Imposing FAI

All the posts on FAI theory as of late have given me cause to think. There’s something in the conversations about it that has always bugged me, but it is something that I haven’t found the words for before now.

It is something like this:

Say that you manage to construct an algorithm for FAI...

Say that you can show that it isn’t going to be a dangerous mistake...

And say you do all of this, and popularize it, before AGI is created (or at least, before an AGI goes *FOOM*)...

...

How in the name of Sagan are you actually going to ENFORCE the idea that all AGIs are FAIs?

I mean, if it required some rare material (like nuclear weapons) or large laboratories (like biological wmds) or some other resource that you could at least make artificially scarce, you could set up a body that ensures that any AGI created is an FAI.

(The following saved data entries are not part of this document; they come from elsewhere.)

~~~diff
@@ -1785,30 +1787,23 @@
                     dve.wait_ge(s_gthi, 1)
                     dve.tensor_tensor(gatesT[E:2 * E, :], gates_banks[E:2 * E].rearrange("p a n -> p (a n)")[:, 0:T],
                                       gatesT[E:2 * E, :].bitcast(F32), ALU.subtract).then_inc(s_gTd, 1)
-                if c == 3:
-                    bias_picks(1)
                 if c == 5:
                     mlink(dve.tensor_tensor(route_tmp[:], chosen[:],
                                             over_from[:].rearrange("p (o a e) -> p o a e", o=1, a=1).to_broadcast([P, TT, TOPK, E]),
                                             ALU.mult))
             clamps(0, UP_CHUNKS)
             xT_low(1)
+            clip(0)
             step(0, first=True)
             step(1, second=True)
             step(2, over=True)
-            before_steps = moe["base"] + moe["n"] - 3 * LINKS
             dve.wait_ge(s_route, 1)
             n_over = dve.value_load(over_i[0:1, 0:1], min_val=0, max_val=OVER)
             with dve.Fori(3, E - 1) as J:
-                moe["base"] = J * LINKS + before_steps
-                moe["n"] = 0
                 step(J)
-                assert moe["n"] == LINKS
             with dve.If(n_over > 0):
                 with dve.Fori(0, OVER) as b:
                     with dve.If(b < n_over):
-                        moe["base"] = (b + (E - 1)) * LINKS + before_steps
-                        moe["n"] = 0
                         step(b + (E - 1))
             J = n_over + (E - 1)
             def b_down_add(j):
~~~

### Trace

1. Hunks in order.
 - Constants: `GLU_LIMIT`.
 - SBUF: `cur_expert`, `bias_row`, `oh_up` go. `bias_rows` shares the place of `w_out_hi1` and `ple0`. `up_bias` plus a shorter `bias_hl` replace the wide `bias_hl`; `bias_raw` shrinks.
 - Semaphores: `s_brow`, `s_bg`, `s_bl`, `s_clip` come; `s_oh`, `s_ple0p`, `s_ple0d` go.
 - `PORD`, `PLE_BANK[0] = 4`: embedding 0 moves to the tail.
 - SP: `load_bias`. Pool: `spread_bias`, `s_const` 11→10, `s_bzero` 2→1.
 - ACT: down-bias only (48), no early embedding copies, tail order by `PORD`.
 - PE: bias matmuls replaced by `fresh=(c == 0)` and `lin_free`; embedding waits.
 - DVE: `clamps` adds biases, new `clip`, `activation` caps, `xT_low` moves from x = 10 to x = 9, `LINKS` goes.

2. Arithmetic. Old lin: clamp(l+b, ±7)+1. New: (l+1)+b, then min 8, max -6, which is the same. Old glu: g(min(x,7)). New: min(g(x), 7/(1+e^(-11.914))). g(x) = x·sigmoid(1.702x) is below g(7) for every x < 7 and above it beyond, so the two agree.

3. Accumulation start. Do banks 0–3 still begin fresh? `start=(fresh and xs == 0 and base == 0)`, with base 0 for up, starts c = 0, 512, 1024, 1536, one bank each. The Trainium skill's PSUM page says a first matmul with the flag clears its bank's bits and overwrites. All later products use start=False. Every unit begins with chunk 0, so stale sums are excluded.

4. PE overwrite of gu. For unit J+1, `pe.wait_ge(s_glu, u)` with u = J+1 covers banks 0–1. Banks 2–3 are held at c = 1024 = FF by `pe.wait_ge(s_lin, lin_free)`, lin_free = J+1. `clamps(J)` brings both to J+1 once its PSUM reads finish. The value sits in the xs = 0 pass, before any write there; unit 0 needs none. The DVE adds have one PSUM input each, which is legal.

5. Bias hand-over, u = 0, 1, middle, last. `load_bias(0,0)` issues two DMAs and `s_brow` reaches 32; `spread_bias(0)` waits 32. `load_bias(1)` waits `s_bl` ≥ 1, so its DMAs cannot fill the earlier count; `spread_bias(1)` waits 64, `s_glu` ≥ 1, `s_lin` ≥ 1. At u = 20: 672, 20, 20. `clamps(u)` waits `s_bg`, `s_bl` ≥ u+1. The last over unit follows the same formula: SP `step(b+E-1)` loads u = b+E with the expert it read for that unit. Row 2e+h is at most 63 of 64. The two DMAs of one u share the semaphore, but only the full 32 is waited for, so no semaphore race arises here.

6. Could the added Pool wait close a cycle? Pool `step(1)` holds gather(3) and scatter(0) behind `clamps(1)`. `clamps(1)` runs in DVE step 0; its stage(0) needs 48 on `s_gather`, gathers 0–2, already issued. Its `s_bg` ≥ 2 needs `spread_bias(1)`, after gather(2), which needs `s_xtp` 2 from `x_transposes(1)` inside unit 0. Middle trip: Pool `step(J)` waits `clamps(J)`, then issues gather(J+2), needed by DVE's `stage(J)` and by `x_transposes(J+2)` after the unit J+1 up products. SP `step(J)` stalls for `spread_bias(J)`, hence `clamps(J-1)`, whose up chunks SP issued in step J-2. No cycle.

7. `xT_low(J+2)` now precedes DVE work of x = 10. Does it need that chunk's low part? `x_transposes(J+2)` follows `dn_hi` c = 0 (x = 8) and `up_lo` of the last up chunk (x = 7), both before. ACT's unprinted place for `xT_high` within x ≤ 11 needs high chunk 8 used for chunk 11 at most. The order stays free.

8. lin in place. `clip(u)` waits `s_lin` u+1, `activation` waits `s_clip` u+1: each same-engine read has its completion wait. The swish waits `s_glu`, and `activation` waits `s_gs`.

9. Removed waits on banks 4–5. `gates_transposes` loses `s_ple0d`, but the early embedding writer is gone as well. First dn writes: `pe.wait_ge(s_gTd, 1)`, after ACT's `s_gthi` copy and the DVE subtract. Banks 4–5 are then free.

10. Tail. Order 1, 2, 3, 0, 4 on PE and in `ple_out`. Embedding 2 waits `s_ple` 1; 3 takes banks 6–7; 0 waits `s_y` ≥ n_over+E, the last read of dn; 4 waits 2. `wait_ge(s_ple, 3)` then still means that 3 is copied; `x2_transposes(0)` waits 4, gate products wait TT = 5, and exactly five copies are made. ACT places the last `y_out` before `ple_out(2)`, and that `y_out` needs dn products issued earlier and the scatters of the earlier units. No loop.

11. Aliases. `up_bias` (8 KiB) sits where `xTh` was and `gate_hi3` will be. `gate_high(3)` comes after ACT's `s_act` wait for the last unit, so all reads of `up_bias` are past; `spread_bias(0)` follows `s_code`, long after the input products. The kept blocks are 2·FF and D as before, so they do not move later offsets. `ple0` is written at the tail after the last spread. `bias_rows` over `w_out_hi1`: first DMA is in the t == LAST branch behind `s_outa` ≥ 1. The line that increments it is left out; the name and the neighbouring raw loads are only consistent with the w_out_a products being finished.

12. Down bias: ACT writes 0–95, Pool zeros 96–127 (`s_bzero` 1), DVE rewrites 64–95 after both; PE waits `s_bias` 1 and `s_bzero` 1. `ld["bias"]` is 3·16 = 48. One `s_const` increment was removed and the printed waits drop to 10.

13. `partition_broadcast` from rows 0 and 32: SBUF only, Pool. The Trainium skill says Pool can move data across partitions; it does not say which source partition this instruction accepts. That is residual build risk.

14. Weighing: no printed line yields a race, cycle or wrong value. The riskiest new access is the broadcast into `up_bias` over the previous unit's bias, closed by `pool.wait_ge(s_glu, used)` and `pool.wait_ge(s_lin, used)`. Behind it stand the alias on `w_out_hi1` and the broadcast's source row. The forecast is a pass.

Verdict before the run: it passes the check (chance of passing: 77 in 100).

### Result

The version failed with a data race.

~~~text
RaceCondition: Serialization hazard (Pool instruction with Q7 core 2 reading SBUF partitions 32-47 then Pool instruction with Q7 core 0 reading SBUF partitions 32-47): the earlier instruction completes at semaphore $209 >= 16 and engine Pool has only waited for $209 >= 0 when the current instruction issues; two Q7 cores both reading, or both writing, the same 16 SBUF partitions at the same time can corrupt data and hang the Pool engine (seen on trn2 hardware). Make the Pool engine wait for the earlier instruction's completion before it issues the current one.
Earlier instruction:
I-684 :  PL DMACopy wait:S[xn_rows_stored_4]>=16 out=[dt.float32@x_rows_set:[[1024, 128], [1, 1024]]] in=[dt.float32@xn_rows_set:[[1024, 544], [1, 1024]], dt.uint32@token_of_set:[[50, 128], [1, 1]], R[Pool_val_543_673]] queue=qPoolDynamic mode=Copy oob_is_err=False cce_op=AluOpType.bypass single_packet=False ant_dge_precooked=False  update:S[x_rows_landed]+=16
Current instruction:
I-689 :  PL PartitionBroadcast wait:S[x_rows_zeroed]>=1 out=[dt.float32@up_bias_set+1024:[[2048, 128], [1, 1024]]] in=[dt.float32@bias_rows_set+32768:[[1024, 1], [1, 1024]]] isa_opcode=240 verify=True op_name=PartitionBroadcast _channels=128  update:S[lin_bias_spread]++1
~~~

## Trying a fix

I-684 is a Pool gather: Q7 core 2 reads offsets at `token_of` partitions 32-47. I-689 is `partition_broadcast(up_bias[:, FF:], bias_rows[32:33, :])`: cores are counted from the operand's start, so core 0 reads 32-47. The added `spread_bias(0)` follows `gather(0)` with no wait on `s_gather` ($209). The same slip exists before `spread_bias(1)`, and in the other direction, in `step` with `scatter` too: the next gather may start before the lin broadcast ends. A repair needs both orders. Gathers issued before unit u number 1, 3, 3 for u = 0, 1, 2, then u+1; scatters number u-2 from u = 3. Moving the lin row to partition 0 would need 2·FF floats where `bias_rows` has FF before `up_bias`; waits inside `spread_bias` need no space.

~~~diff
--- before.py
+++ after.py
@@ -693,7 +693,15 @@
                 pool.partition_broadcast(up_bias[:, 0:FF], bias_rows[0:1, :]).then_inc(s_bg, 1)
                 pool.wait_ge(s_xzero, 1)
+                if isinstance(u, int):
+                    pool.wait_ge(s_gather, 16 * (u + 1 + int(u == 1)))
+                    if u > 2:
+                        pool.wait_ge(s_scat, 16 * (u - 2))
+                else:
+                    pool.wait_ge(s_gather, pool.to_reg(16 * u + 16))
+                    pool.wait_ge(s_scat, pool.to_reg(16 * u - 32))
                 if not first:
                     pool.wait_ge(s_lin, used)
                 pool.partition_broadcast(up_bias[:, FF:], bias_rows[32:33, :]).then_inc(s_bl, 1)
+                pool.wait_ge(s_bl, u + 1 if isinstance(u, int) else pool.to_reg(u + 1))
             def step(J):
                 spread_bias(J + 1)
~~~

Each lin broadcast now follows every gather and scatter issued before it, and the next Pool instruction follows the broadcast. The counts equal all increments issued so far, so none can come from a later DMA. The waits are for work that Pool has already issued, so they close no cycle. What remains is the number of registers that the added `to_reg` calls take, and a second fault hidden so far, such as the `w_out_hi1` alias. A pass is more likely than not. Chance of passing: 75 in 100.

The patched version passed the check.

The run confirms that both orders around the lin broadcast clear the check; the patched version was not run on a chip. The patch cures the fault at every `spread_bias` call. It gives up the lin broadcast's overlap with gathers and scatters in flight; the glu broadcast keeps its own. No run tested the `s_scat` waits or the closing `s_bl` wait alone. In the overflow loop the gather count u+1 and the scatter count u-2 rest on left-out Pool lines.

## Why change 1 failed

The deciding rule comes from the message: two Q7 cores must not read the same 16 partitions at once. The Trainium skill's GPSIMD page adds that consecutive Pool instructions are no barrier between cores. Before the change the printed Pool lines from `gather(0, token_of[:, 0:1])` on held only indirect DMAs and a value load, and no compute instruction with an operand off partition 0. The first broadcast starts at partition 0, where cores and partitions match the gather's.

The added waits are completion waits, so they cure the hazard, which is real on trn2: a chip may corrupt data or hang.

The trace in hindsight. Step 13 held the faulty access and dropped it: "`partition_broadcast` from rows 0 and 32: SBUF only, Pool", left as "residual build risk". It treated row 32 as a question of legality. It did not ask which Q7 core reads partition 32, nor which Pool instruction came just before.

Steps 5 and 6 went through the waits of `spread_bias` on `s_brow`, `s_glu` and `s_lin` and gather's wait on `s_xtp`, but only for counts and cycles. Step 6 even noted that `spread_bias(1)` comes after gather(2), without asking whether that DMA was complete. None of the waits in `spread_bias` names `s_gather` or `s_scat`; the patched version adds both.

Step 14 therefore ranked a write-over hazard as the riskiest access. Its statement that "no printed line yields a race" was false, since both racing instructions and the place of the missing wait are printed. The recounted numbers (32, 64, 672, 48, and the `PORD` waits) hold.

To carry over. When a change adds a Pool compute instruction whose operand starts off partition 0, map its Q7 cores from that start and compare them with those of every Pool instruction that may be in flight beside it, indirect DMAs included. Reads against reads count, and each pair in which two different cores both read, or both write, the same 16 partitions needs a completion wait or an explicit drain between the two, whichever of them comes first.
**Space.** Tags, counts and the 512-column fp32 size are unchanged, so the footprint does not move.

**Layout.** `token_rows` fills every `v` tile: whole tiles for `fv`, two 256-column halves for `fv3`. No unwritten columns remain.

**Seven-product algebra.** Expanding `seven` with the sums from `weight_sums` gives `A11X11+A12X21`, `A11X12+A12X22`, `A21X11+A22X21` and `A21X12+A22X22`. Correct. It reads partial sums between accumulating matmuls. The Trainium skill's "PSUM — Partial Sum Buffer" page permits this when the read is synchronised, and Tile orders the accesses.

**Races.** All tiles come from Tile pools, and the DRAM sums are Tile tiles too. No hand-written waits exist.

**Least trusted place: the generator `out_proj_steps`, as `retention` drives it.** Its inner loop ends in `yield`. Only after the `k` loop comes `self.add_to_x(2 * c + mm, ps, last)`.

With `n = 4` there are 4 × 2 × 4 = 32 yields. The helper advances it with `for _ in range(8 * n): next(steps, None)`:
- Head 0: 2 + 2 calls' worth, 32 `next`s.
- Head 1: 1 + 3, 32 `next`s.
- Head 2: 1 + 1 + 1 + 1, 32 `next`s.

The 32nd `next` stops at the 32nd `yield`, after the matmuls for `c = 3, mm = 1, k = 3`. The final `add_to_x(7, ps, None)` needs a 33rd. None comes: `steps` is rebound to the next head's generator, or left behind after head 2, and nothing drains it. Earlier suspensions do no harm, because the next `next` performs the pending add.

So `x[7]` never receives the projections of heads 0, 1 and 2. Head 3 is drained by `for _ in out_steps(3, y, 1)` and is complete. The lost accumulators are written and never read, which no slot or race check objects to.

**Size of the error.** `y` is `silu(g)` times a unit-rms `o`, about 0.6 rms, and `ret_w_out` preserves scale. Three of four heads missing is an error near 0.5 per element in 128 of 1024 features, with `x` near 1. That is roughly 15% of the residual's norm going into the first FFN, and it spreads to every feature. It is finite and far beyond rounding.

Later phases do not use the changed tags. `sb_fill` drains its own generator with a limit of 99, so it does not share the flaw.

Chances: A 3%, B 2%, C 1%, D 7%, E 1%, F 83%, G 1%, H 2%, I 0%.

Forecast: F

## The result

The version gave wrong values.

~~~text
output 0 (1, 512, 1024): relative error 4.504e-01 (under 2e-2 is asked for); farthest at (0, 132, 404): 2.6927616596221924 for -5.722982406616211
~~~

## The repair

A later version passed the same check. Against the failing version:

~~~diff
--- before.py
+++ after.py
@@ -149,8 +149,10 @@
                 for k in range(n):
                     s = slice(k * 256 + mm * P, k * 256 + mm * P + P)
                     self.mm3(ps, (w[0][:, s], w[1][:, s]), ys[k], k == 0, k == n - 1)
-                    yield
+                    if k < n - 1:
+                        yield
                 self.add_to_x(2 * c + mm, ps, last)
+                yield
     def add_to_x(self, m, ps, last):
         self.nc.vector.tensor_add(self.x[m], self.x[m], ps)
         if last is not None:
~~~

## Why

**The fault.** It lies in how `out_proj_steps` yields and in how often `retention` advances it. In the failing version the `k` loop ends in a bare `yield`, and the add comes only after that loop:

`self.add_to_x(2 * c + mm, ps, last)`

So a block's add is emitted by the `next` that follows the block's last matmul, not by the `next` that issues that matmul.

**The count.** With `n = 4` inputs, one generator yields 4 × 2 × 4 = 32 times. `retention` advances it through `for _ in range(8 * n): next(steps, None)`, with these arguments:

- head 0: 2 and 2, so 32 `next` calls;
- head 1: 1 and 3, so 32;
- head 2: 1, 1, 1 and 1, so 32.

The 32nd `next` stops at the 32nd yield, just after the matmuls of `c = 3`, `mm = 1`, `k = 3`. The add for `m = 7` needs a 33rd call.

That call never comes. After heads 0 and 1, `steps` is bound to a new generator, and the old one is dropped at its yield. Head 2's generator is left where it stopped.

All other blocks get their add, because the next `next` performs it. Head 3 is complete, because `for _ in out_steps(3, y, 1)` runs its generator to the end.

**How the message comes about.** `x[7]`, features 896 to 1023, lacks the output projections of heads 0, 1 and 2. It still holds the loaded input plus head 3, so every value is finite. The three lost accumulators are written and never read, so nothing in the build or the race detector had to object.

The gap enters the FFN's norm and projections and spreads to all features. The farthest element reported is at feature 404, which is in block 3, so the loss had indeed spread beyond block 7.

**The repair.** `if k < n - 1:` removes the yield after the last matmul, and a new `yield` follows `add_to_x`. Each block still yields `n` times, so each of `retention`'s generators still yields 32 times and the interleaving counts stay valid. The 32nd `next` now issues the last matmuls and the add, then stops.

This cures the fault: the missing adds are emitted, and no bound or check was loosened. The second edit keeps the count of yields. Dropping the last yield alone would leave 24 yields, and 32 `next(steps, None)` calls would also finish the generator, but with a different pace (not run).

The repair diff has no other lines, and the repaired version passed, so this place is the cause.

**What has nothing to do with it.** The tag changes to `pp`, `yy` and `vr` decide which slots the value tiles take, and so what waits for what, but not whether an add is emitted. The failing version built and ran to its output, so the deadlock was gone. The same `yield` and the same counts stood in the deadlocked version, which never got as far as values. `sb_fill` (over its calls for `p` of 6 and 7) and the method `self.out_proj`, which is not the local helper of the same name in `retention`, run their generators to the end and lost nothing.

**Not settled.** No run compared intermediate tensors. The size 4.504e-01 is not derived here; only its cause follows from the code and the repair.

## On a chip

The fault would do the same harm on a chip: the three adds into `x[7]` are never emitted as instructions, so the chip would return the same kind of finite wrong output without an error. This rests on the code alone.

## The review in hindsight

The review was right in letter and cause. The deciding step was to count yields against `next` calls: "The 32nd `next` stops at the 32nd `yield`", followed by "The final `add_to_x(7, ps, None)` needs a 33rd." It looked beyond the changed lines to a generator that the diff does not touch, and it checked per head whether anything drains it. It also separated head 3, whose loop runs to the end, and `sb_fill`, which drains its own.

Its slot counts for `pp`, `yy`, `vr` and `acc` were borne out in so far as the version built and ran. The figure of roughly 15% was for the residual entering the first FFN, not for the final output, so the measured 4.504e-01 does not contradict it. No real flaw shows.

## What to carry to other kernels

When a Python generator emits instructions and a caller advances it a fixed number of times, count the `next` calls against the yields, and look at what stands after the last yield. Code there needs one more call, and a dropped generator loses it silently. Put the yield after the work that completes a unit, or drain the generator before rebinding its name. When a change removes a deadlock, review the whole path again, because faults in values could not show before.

But if all it is, is the right algorithms, the right code, and enough computing power… even if you design a theory for FAI, how would you keep someone from making UFAI anyway? Between people experimenting with the principles (once known), making mistakes, and the prospect of actively malicious *humans*… it just seems like unless you somehow come up with an internal mechanism that makes FAI better and stronger than any UFAI could be, and the solution turns out to be such that any idiot could see that it was a better solution… that UFAI is going to exist at some point no matter what.

At that point, it seems like the question becomes not “How do we make FAI?” (although that might be a secondary question) but rather “How do we prevent the creation of, eliminate, or reduce potential damage from UFAI?” Now, it seems like FAI might be one thing that you do toward that goal, but if UFAI is a highly likely consequence of AGI even *with* an FAI theory, shouldn’t the focus be on how to contain a UFAI event?